I've typed a lot of things and erased them, here and on social media, out of some misplaced desire not to sound like a cliché. I have not realized that this is asinine - like people who decide that they're going to be "cool" parents, and their kids will wear tiny motorcycle jackets and only listen to Bob Dylan and Velvet Underground, and the whole family ends up embarrassing and douchey. 
We found out about a year ago that Barb had lung cancer and that it was probably terminal. This gave us some time to plan visits and tell her we loved her. Matt took Eve up for her birthday in November. I texted her pictures of the kids and the dog almost daily. The disease and treatment turned her into a night owl, so she would be awake on her ipad and we would have conversations at one a.m. We made bad cancer jokes. When Angus shaved his beard into mutton-chop whiskers and I sent her the picture and said he looked like he was about to foreclose on the family farm she said "I know! I thought he was going to make me change the will!" She was brave and magnificent. 
So in a way, we're grateful that we had this year to treasure our time with her.
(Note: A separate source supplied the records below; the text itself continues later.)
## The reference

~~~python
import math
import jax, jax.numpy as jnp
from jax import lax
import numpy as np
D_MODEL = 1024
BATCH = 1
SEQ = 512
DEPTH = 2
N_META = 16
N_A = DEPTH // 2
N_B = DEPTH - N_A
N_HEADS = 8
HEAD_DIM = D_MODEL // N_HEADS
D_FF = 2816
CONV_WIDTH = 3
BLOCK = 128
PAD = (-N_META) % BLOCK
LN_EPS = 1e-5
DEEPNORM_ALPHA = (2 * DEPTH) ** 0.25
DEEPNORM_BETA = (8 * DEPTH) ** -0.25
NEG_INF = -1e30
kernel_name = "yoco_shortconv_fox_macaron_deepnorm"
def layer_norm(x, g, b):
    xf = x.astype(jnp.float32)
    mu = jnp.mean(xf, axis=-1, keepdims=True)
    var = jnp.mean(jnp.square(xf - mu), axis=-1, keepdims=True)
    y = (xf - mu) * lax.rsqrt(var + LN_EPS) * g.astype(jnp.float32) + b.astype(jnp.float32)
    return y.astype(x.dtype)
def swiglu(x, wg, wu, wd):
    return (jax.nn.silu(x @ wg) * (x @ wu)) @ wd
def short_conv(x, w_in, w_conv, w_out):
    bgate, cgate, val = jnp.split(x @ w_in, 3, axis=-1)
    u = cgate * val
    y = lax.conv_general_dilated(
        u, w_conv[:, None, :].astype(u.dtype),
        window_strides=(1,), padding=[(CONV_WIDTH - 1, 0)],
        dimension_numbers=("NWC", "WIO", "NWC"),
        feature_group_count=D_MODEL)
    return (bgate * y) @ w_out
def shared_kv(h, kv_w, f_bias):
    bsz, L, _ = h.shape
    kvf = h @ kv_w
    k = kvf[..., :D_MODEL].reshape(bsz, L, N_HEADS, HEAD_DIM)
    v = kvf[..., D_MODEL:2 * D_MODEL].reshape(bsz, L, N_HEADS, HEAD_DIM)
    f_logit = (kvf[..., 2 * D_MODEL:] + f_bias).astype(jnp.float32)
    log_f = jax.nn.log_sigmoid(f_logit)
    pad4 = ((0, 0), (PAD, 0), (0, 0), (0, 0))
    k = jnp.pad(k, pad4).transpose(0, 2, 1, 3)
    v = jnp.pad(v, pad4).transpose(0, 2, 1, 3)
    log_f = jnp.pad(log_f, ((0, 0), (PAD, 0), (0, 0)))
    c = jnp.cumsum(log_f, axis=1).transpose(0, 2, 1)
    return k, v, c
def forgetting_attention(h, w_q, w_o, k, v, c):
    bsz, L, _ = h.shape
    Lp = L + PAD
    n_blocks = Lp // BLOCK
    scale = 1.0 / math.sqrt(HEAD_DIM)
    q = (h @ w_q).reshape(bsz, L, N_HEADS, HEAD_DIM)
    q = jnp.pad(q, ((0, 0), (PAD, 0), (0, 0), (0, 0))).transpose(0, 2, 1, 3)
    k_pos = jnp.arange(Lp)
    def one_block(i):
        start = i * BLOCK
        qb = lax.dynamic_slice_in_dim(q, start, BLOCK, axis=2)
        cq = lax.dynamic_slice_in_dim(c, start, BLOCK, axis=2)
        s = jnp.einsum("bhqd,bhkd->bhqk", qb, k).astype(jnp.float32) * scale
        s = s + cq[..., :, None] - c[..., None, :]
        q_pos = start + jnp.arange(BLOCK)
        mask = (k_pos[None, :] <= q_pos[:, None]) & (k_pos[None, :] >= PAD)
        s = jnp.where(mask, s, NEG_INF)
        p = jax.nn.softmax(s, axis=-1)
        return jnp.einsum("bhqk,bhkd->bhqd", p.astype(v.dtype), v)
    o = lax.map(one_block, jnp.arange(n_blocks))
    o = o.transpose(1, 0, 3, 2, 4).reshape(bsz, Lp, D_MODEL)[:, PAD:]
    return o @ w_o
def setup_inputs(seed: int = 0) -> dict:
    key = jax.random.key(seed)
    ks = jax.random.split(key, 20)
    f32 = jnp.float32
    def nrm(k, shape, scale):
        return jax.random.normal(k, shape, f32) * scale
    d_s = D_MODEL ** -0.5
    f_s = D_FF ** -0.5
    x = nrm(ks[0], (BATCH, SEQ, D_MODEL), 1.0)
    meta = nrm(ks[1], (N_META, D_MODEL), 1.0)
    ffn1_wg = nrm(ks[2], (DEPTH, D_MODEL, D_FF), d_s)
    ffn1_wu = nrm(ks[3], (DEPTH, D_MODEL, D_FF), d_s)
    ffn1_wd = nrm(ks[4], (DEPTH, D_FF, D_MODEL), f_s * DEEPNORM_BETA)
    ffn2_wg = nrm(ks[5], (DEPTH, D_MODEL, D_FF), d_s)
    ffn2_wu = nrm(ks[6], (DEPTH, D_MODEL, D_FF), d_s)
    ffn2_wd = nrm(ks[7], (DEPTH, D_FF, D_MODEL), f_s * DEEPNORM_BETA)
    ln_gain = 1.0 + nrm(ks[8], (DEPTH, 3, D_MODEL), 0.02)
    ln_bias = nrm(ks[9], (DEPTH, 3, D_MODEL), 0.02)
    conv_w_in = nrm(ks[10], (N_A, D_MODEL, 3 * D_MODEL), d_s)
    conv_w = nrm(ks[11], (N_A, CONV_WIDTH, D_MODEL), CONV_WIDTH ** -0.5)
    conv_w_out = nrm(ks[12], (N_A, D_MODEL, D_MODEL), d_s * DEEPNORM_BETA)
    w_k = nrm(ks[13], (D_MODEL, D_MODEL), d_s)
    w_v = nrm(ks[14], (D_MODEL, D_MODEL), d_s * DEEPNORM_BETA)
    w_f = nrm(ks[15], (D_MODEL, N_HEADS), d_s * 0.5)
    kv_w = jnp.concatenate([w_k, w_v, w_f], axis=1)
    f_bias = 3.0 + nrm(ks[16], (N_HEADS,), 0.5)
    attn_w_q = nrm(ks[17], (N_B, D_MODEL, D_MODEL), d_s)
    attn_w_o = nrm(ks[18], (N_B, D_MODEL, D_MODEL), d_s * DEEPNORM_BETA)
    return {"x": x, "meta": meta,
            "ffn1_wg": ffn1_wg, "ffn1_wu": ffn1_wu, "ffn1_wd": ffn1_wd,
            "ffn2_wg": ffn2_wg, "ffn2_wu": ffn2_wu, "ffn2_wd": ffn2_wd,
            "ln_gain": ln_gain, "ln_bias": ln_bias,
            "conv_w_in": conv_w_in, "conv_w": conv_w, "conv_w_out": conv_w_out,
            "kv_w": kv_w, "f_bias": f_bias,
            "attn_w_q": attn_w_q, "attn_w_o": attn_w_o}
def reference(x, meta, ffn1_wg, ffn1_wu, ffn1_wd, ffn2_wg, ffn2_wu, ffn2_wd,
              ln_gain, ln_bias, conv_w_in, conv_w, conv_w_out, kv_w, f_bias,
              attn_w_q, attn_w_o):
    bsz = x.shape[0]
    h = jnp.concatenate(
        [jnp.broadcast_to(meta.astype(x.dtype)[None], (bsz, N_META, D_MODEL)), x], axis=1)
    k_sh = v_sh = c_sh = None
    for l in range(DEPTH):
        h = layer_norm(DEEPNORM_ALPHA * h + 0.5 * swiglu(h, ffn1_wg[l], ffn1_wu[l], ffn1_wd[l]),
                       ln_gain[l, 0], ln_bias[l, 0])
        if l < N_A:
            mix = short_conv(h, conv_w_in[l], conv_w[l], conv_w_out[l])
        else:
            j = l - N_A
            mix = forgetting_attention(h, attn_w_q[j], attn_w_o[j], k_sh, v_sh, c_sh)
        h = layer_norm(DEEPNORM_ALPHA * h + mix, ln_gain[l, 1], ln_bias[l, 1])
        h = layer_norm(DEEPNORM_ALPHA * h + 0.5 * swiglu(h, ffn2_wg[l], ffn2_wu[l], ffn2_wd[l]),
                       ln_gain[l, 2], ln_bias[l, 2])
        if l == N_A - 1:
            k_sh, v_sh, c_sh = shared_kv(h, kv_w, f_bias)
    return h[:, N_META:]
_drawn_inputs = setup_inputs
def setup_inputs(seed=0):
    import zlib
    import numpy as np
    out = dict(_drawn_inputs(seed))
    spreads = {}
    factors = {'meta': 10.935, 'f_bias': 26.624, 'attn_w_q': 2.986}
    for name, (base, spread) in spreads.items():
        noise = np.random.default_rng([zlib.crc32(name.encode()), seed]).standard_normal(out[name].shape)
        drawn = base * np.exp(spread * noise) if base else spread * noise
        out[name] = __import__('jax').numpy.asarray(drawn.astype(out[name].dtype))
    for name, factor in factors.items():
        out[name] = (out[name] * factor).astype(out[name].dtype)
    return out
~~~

But if she had dropped dead of a heart attack on Saturday instead of drifting away on palliative sedation, she would have been able to be at our family Thanksgiving last October with all her sons and their wives and children. She wouldn't have been in terrible pain for the last week or in the hospital without her husband because of Covid last month.
We buried her mother two fucking years ago, at 95. Do you see what I'm doing here? Remember when I talked about doing Covid Math? Now I'm doing Death Math, and it's not helpful in the least, but it's almost impossible to stop doing it entirely.
Matt and I went for a week-end at the end of January. She was doing quite well at that point - she was up out of bed, we had dinners at the table, we had a glass of wine at night, we had great conversations. When I was leaving she said "If I don't see you again..." and I said "You'll see me again". I wish I hadn't. I try really hard not to deal in platitudes. The last time we saw Nana she said "no one lives forever, and I don't feel sorry for myself". Matt said "oh, don't talk like that" and I was like "shut up, dude, the woman is ninety-five". This time I really was confident we would see Barb again because we planned to go up once a month until the end. The only reason we couldn't is fucking Covid, so technically it's not my fault that I was wrong, but I still feel like an asshole. 
She was fairly circumspect about who she wanted to have knowledge of her situation, which is why I haven't talked about it here before now. But when we were leaving she also said "take care of Matt. Don't let him cry", and, well, fuck that, Barb, there will be weeping and wailing and gnashing of teeth. I might even rend a garment or two. 
So there it is. Someone we loved died, and we are sad. If you are so inclined, go for a walk and pet all the dogs you can (sometime in the future after Covid, I guess). Raise a gin and tonic - just a tonic if you don't drink, just a gin if that's what floats your boat. Love your people hard. That's all I've got.